Presiden Prabowo Subianto (Jumat, 2/2) lalu didepan mereka yang media mainstream menyebutnya dengan tokoh tokoh ‘oposisi’ menyampaikan sikap terbuka terhadap berbagai masukan terkait reformasi Polri. Pertemuandi dilakukan di Jalan Kertanegara, Jakarta. Namun kita sebagai relawan mengatakan sebaliknya, yang ditemui adalah mereka yang dominan pernah berhadapan dengan hukum dan Polri. Seperti ; Abraham Samad, Susno Duadji, Said Didu, dsb juga pembenci Jokowi – Gibran.

Kata Presiden Prabowo atas tuntutan ini dijawab “tidak ada yang mustahil” terkait kemungkinan penataan ulang struktur kelembagaan Polri — termasuk kemungkinan menjadikan Polri berada di bawah sebuah kementerian, apabila pemerintah pada suatu saat menilai langkah tersebut lebih tepat dan dibutuhkan.

Pertanyaan kita mengapa reformasi menjadi sesuatu yang lebih penting bagi mereka, jangan jangan kedepan mereka juga akan bicara tentang reformasi TNI. Pembenci ya tetap pembenci apapun dimata mereka semua salah dan merekalah yang paling benar didunia ini.

Tebak saja sendiri siapa yang pernah bermasalah dengan hukum/Polri, dan siapa yang pernah dipecat dari jabatannya karena dianggap gagal. Macam betul saja kata orang Medan.
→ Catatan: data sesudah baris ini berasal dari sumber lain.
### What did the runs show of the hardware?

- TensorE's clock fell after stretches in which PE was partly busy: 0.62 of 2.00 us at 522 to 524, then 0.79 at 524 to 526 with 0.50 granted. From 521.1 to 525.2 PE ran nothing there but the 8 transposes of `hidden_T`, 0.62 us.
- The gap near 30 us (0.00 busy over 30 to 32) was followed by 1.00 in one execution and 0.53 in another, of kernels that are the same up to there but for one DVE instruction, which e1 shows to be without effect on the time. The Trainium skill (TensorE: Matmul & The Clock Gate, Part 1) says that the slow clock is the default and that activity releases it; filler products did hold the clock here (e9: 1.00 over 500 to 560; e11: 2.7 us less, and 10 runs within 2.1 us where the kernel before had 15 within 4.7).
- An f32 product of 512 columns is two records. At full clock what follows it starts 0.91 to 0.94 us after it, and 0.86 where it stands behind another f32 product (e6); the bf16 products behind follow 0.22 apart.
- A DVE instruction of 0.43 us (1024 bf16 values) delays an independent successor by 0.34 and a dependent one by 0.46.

“Sejak era walikota Solo, Jokowi kerap menggunakan diplomasi meja makan hingga presiden 2 periode. Apakah Prabowo pun ke-arah itu, baguslah. Kita tunggu saja apa alasan mereka sebenarnya mengapa sangat pro-reformasi Polri, dan mengapa yang mengusung adalah Menhan Syafri, kok bukan Menkopolhukam?, ehehe”, jawab PimRed menanggapi.

(Rigel,B/Red-01/Foto.ist)

Please follow and like us:
error0
fb-share-icon20
Tweet 20
fb-share-icon20

Tinggalkan Balasan

Alamat email Anda tidak akan dipublikasikan. Ruas yang wajib ditandai *

error

Anda suka dengan berita ini ?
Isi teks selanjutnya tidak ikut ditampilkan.